(foto Ansa)

ROMA – “Si è svolta a Palazzo Chigi una riunione dedicata alla situazione del connazionale Alberto Trentini, operatore umanitario detenuto in Venezuela, insieme ad altri sette cittadini italo-venezuelani recentemente arrestati. All’incontro hanno preso parte il ministro degli Affari Esteri, Antonio Tajani, il ministro dell’Interno, Matteo Piantedosi, il sottosegretario alla presidenza del Consiglio, Alfredo Mantovano, i vertici dell’Intelligence e il capo della Polizia, Vittorio Pisani. Il ministero degli Affari Esteri e l’ambasciata italiana a Caracas stanno seguendo il caso di Alberto Trentini con la massima attenzione fin dall’inizio, attivando tutti i canali possibili per garantire una soluzione positiva e tempestiva. Il governo ribadisce la necessità di mantenere la massima discrezione da parte della stampa al fine di favorire il buon esito della vicenda.

Nel corso della riunione, il ministro Tajani ha avuto una conversazione telefonica con la madre di Alberto Trentini per esprimere vicinanza e rassicurarla sull’impegno delle istituzioni.

L’OPPOSITRICE BETTY GROSSI: “E’ STATO SFORTUNATO”

“Credo che Alberto Trentini sia soltanto stato sfortunato, perché si è trovato al momento sbagliato nel posto sbagliato; e poi è straniero, più facilmente sospettato e a rischio“. A parlare con l’agenzia Dire è Betty Grossi, oppositrice italo-venezuelana, per oltre due anni detenuta all’Helicoide, la sede del Servicio Bolivariano de Inteligencia Nacional (Sebin).

Secondo quanto riferito dai familiari di Trentini, che ha un passato da cooperante per lo sviluppo in America latina, Etiopia, Nepal, Grecia e Libano, l’italiano era giunto a Caracas il 17 ottobre. Il 15 novembre era stato fermato a un posto di blocco mentre si stava recando in missione a Guasdalito, insieme con l’autista della ong per cui lavorava, Humanity & Inclusion, già Handicap International.

Del tutto differente la vicenda di Grossi, che è impegnata non in progetti di sviluppo ma in politica. L’oppositrice è stata scarcerata nel 2017 insieme con gli attivisti Andrea Gonzalez e Dany Abreu, il primo anche cittadino spagnolo, il secondo anche portoghese.
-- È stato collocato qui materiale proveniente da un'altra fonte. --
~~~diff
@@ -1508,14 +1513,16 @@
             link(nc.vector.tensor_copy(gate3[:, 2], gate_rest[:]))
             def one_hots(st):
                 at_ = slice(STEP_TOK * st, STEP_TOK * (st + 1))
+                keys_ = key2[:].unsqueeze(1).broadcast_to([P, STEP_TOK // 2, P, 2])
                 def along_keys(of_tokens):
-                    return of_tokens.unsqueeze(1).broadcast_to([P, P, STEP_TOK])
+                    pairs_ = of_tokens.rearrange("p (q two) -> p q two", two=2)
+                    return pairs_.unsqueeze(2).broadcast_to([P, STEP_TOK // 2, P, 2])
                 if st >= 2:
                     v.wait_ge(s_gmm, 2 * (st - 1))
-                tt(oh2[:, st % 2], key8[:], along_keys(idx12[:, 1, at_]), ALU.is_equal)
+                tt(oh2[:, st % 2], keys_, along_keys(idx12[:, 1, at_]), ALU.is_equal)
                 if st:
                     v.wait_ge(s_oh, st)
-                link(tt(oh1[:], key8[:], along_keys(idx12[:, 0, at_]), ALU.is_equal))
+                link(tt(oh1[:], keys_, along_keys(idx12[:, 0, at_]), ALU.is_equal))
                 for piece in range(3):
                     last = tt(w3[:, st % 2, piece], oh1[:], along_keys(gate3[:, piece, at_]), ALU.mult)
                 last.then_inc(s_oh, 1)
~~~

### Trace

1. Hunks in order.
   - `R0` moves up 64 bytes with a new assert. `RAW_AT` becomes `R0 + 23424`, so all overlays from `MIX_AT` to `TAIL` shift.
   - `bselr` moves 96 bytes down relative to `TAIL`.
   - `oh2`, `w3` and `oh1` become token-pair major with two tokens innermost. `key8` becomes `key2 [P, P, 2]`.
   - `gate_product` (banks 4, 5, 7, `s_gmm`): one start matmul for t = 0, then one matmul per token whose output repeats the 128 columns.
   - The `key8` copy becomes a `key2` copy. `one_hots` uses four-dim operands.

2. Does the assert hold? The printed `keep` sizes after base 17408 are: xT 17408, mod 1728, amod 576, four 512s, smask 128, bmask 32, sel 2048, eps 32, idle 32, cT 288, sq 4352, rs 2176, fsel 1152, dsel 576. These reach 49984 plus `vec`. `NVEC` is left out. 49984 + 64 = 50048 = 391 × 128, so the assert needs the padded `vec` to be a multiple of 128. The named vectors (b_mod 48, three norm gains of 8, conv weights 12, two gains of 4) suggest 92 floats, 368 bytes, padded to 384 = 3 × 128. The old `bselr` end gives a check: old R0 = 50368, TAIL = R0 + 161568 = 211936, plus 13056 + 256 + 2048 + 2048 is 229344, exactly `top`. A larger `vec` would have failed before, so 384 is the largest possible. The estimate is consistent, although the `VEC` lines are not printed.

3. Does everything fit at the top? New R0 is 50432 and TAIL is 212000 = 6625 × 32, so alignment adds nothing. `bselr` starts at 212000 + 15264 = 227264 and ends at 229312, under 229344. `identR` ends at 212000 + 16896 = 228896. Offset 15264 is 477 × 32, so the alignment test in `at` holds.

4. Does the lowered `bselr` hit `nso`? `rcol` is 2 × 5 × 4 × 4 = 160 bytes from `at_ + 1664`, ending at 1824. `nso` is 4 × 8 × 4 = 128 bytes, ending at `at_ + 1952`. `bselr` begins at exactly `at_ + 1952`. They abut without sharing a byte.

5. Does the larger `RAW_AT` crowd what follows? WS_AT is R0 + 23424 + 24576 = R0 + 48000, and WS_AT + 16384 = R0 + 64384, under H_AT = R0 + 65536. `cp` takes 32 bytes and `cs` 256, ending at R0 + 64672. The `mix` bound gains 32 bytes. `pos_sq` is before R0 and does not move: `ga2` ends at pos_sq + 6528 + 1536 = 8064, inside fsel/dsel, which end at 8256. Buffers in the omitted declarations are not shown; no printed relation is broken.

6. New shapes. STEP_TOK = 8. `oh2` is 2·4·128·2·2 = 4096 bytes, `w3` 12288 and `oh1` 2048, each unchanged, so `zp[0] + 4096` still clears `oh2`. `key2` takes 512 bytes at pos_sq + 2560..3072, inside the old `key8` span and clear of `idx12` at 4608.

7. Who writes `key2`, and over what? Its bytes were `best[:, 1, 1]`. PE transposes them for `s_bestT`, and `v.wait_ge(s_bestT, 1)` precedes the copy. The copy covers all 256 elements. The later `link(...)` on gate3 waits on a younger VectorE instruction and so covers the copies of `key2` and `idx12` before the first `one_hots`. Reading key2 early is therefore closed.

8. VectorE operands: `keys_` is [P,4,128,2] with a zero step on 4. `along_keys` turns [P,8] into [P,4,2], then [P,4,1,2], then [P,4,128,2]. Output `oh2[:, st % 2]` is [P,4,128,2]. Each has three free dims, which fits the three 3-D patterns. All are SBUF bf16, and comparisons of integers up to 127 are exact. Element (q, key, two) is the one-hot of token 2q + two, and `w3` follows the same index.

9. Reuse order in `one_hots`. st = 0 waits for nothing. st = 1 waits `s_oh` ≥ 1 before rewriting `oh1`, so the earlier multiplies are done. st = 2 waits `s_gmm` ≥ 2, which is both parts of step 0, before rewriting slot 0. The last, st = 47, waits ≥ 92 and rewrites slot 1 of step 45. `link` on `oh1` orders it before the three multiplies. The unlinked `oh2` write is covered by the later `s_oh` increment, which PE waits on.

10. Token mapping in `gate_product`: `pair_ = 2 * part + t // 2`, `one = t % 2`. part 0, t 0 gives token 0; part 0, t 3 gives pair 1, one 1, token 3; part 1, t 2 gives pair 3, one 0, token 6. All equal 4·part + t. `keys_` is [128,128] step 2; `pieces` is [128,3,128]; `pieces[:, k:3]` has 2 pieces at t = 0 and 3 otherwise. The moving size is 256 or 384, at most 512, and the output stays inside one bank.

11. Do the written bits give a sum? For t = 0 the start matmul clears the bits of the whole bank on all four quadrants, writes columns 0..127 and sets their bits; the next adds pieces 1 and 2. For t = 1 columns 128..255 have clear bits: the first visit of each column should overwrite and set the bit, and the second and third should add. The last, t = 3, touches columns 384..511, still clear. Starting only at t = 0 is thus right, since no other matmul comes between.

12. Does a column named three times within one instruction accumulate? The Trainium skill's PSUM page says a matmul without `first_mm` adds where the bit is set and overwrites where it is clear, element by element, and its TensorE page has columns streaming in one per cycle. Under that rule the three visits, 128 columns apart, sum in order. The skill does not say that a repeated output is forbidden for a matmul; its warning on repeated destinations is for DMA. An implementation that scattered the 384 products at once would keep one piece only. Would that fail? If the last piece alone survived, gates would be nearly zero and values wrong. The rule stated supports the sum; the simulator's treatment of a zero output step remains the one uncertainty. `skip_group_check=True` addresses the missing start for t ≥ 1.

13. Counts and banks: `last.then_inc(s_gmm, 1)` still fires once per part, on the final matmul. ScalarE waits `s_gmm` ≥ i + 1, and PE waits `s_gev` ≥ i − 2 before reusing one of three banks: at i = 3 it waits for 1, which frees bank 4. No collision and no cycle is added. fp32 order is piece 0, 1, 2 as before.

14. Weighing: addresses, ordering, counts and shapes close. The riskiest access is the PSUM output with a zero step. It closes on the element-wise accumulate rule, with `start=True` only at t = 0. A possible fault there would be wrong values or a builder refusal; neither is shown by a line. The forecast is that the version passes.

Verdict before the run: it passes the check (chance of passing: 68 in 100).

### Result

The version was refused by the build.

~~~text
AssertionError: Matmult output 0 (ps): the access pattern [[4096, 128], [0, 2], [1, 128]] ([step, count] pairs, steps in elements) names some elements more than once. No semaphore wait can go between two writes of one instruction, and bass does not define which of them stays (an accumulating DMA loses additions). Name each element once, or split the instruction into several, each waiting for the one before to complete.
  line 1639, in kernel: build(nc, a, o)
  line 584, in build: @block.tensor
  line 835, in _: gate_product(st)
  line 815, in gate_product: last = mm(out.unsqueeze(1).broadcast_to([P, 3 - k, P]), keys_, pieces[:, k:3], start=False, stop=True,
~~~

La detenzione dei tre aveva seguito accuse a loro carico di aver pianificato un attentato contro la figlia di Diosdado Cabello, figura di spicco del governo del presidente Nicolas Maduro, al potere a Caracas dal 2013.

La tesi di Grossi è che Trentini, pur essendo innocente, sia stato vittima di un contesto politico segnato da “anni di repressione” in un periodo particolarmente delicato, tra le elezioni del luglio scorso e il nuovo giuramento del capo dello Stato del 10 gennaio: una fase segnata a più riprese da manifestazioni di piazza con anche proteste e disordini.

Ieri Tajani ha riferito di aver chiesto all’incaricato di affari che Caracas garantisca l’assistenza consolare al 45enne e che lo scarceri al più presto. “Ci sono anche altri otto detenuti italo-venezuelani nelle carceri in Venezuela” ha detto il ministro. “Abbiamo ribadito la richiesta della liberazione del nostro concittadino e degli altri prigionieri politici”.

Ad alimentare le tensioni bilaterali è il mancato riconoscimento della rielezione di Maduro da parte di Roma, nonostante l’esito del voto sia stato confermato a Caracas dalla Corte suprema di giustizia. L’Italia ha assunto la posizione degli Stati Uniti e della Gran Bretagna, condivisa dal Parlamento Ue ma non da tutti i governi europei, secondo la quale il vero vincitore del voto del luglio scorso sarebbe stato Edmundo Gonzalez Urrutia.

Rispetto al caso di Trentini, Grossi dice di far riferimento alla propria esperienza. “Essendo innocente”, sottolinea, “lo terranno segregato senza che possa comunicare o dare notizie ancora per un po’”. Preoccupazione, nella consapevolezza della necessità della massima cautela, è condivisa con l’agenzia Dire da più operatori impegnati nel mondo della cooperazione.